None of it mattered anyway. Most of Afeaki's class hours couldn't be transferred to a university, leaving him a whopping 56 credits short of graduation.

After three years of working and waiting, Afeaki finally reached the major college level this year, as a student (the grades are good) and a player (he could use more weight). Afeaki vows to gain weight and lift weight during the off-season, having had to deal with mostly heavier rivals. He has been knocked down on occasion, though he has never backed down (after all, he has traded elbows with the likes of Slater).

"He's just got to make basketball a high priority," says Majerus. "But he's married and has a kid and he's got school. It's tough."

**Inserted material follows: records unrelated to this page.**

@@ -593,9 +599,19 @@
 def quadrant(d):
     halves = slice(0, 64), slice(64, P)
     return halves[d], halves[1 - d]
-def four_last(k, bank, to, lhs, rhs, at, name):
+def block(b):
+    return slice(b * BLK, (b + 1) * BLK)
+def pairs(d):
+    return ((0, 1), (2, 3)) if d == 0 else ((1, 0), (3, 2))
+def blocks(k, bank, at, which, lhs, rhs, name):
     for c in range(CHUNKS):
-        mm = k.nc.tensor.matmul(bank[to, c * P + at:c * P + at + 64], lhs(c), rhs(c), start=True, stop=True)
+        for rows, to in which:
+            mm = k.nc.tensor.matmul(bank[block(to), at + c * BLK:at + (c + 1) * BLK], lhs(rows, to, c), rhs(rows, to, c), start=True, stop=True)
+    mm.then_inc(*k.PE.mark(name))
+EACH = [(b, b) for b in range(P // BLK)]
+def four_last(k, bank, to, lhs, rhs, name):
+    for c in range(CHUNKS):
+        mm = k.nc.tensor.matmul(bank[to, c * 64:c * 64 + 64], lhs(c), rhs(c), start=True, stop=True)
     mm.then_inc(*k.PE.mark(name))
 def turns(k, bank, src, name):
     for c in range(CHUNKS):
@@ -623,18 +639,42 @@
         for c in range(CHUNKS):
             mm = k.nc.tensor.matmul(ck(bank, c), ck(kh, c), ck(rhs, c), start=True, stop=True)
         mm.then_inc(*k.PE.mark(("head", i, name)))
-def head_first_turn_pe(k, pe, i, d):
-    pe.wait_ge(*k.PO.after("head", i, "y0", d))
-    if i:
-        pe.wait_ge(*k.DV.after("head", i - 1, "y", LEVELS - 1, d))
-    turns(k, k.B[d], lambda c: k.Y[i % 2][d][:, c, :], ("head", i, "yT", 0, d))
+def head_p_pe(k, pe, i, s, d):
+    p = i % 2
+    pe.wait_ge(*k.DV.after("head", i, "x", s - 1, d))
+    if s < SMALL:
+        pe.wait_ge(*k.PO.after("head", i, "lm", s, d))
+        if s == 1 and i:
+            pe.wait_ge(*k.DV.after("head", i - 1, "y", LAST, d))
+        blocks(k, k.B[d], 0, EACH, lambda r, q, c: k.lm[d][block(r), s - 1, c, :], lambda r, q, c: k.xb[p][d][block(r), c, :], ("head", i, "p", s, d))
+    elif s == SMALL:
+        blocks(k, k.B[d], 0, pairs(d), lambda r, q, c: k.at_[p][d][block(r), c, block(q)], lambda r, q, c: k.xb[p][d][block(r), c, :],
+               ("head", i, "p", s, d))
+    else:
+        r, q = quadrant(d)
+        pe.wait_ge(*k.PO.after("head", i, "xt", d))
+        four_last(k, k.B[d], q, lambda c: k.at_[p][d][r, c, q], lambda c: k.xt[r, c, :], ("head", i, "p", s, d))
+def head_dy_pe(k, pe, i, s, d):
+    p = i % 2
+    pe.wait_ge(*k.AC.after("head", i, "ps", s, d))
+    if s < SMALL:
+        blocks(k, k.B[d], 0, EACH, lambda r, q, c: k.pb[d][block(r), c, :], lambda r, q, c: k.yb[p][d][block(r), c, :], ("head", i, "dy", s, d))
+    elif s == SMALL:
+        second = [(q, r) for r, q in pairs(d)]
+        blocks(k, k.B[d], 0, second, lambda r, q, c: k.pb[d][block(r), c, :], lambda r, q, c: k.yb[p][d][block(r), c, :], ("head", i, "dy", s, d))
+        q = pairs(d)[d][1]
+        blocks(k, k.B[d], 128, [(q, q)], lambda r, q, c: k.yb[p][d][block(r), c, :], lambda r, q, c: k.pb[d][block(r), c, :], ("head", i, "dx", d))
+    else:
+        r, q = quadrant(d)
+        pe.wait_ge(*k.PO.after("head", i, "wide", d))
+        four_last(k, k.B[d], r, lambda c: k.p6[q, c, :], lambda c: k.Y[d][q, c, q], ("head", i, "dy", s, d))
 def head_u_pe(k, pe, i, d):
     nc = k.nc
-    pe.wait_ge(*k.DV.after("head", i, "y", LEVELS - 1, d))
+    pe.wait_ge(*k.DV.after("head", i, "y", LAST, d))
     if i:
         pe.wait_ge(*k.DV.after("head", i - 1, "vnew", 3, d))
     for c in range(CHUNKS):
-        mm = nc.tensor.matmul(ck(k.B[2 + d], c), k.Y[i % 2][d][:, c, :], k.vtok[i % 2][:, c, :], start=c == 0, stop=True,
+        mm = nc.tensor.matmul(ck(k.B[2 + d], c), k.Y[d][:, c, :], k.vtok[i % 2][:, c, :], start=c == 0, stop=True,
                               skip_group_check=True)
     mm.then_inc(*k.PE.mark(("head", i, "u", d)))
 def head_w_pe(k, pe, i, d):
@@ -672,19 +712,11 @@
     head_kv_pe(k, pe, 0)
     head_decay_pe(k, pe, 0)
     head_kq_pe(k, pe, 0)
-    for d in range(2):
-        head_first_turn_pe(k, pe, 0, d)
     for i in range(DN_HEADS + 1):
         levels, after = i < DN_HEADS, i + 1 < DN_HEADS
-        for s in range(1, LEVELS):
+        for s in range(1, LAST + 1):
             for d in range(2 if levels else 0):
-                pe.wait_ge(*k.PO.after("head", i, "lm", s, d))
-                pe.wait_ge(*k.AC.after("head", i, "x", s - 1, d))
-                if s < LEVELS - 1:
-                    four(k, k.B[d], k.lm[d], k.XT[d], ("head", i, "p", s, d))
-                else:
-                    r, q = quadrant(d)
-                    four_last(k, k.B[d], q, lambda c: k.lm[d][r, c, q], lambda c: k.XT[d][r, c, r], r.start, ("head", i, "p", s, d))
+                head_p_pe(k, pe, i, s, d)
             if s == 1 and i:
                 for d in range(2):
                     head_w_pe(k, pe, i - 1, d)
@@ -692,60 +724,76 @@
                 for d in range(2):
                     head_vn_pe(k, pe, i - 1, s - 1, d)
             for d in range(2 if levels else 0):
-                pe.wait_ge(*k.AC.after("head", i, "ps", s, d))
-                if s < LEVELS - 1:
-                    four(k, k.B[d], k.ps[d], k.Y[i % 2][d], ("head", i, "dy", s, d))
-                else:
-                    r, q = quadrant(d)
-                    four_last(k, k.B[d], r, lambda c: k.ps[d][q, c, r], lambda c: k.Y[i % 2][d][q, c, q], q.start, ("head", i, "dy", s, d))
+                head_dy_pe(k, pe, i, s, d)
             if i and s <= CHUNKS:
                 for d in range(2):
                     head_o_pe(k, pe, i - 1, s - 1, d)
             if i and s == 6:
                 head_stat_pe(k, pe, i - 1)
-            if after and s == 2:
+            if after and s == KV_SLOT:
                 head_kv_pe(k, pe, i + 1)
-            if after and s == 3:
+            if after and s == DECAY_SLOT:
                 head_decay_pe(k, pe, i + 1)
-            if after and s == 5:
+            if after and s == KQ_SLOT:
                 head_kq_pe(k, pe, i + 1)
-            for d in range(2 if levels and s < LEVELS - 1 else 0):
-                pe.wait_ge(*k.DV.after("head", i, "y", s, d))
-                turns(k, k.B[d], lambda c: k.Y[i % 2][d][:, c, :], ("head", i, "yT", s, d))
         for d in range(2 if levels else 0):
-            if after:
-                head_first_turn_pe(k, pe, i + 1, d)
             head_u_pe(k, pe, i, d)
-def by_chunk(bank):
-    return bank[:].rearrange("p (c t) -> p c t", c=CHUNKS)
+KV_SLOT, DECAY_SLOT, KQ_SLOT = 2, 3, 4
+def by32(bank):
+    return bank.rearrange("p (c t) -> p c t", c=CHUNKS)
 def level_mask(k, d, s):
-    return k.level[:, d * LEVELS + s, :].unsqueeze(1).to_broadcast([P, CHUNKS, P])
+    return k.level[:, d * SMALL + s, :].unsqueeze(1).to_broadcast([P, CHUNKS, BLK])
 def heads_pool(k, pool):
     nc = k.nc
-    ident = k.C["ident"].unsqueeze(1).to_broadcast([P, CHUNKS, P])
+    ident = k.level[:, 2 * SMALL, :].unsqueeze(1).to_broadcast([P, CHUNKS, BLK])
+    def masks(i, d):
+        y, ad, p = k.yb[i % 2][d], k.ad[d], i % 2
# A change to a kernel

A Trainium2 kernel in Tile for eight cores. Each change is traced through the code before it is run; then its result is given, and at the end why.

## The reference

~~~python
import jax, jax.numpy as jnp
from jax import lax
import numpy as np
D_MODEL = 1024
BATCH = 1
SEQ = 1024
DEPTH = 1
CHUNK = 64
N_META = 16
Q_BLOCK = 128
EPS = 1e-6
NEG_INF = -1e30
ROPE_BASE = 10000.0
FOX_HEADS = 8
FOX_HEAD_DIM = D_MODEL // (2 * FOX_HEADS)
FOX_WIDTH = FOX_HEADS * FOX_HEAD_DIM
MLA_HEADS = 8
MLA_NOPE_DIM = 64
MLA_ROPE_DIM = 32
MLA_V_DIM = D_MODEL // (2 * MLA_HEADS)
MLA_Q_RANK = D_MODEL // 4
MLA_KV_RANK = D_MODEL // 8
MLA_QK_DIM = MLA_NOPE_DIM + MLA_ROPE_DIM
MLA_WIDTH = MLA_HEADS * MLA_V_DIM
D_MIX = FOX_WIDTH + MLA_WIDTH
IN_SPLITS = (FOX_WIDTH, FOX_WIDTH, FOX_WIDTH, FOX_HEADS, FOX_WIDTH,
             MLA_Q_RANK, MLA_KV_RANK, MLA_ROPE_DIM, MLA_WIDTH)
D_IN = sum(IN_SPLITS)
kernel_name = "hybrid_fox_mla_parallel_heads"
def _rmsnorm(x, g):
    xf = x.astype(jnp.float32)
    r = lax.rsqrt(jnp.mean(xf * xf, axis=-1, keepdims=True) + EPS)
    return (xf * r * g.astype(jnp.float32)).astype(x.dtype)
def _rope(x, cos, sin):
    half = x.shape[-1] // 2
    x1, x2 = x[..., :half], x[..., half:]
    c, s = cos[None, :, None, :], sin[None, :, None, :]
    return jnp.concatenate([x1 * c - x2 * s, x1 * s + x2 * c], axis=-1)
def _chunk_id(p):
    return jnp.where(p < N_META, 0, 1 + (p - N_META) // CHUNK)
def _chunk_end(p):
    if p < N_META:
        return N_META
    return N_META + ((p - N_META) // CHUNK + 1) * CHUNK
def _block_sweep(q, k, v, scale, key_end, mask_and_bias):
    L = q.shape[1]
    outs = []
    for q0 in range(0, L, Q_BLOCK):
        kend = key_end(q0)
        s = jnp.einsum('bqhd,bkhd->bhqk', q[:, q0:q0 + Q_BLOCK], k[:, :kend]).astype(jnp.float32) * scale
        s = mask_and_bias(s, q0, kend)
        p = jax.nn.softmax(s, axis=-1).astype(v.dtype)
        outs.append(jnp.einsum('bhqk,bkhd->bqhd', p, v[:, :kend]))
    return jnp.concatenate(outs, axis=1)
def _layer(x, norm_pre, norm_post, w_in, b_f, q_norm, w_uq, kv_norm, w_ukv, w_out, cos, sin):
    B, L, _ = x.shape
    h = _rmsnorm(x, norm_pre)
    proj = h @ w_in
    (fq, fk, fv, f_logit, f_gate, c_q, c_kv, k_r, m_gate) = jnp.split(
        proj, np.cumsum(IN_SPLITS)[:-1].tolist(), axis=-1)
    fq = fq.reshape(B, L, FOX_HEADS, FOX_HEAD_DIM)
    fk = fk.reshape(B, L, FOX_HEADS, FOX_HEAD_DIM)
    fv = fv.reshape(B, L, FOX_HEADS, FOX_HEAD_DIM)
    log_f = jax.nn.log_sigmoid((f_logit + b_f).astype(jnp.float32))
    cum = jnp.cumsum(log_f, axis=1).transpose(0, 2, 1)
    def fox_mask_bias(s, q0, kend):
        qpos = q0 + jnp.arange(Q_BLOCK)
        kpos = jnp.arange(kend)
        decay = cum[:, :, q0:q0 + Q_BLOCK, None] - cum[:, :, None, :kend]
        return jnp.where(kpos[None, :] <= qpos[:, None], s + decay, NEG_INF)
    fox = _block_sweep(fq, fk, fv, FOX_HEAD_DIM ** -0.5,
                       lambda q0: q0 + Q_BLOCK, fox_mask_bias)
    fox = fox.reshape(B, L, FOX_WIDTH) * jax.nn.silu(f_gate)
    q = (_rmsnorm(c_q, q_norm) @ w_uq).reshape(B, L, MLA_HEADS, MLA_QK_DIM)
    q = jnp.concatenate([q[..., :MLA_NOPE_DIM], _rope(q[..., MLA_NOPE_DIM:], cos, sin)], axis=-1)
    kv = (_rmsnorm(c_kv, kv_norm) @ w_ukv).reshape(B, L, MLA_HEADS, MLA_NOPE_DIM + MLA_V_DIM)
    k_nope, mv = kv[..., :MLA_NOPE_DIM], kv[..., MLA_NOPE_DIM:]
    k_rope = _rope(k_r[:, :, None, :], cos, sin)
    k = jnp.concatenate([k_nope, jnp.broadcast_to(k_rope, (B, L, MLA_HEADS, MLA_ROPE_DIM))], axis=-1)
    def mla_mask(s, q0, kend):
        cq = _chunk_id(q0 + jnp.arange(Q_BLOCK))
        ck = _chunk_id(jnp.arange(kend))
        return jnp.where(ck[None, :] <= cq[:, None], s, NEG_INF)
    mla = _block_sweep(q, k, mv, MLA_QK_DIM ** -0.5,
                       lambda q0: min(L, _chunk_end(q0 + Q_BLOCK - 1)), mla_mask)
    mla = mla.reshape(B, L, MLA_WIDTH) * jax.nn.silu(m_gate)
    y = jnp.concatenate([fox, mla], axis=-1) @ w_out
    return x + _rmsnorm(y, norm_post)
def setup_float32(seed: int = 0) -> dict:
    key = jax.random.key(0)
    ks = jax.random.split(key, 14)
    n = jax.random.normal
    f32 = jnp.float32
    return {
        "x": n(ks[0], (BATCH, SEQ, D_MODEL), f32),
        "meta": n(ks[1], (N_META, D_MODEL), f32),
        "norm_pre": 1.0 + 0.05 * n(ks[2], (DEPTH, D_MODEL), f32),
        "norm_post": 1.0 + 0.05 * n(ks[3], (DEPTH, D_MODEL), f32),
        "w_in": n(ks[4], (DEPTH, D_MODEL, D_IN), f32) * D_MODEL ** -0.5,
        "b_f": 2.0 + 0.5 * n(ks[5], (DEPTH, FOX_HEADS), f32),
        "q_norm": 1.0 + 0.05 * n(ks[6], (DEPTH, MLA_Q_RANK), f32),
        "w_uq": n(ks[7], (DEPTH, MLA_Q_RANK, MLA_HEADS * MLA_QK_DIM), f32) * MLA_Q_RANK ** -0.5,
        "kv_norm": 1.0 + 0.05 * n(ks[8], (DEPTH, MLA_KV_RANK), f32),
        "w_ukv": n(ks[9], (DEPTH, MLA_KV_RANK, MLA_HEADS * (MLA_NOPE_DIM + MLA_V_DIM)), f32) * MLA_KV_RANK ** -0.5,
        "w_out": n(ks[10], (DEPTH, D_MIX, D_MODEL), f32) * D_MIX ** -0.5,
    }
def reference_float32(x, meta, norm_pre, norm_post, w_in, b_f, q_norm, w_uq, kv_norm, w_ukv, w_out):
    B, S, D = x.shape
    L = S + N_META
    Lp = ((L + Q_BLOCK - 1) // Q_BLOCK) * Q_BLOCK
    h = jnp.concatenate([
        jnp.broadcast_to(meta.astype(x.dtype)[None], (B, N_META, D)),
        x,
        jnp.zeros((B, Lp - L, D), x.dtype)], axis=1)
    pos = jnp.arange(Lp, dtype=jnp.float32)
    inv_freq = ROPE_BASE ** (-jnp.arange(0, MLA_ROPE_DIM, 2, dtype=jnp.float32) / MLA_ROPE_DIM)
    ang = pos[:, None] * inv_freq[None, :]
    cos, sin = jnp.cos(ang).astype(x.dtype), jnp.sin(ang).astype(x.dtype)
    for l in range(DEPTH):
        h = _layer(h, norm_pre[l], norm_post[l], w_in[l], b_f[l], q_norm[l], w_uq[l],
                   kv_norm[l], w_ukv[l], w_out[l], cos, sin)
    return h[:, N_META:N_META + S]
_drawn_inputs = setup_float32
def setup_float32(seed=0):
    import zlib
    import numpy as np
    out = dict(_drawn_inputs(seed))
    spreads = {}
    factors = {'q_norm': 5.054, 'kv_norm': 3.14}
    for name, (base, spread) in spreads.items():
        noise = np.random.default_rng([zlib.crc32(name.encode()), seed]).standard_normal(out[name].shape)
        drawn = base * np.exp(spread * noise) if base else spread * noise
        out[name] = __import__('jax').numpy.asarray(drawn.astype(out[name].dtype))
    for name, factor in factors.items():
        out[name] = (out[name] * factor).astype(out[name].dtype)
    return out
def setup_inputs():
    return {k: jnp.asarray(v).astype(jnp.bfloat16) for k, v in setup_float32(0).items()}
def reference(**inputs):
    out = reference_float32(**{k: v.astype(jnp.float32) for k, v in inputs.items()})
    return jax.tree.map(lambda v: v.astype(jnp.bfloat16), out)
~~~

Majerus says Afeaki has a long way to go, but in many ways he already has come far. Afeaki spent the first seven years of his life in Nukualofa, Tonga, a set of islands set in the South Pacific, northeast of New Zealand. David and Finau Afeaki reared eight children - in order, Kamaeli, Akesa, Papa, Paul, Faiva, Nita, Wayne and Anna. They lived in a modern house, backed up against the Pacific, but lived an otherwise rustic life. For breakfast, the children picked mangos, bananas, papayas and tangerines as they walked to school. Paul never wore a pair of shoes until he was 7, and then only because of an event that would change his life completely.

When he was 6 years old, Afeaki slipped into a coma for two weeks. Doctors said he had a hole in his heart and that he had less than one year to live. They told him he must seek medical treatment in the U.S. Paul was 7 when he and his mother traveled to her parents' home in San Francisco. Doctors there pronounced him healthy - there was no hole in his heart and the coma was probably induced by a high fever. Because of better educational opportunities available in the U.S., Paul remained with his grandparents in San Francisco (his mother returned to Tonga five years later).

"It was hard," recalls Afeaki. "I had to get used to the food. The first time I ate a hamburger I threw up. And I had to learn the language. All my friends had different backgrounds. But what I missed most was having a dad. I was jealous of my friends who had a dad."

It wasn't until 1989 - 13 years after he left home - that Paul saw his father and his siblings again (and met Anna for the first time). By then Paul was starting his own family - he and his wife, Nicole, have a child, David - and preparing for a career in law enforcement.

"Mom and Dad like the slow life (of Tonga)," he says. "But they're going to come to Utah next year and stay for the basketball season."

Still, he'd rather meet them in the islands. Thinking of his home, Afeaki smiles. "I miss the air, the people, the environment," he says. "Everything about it."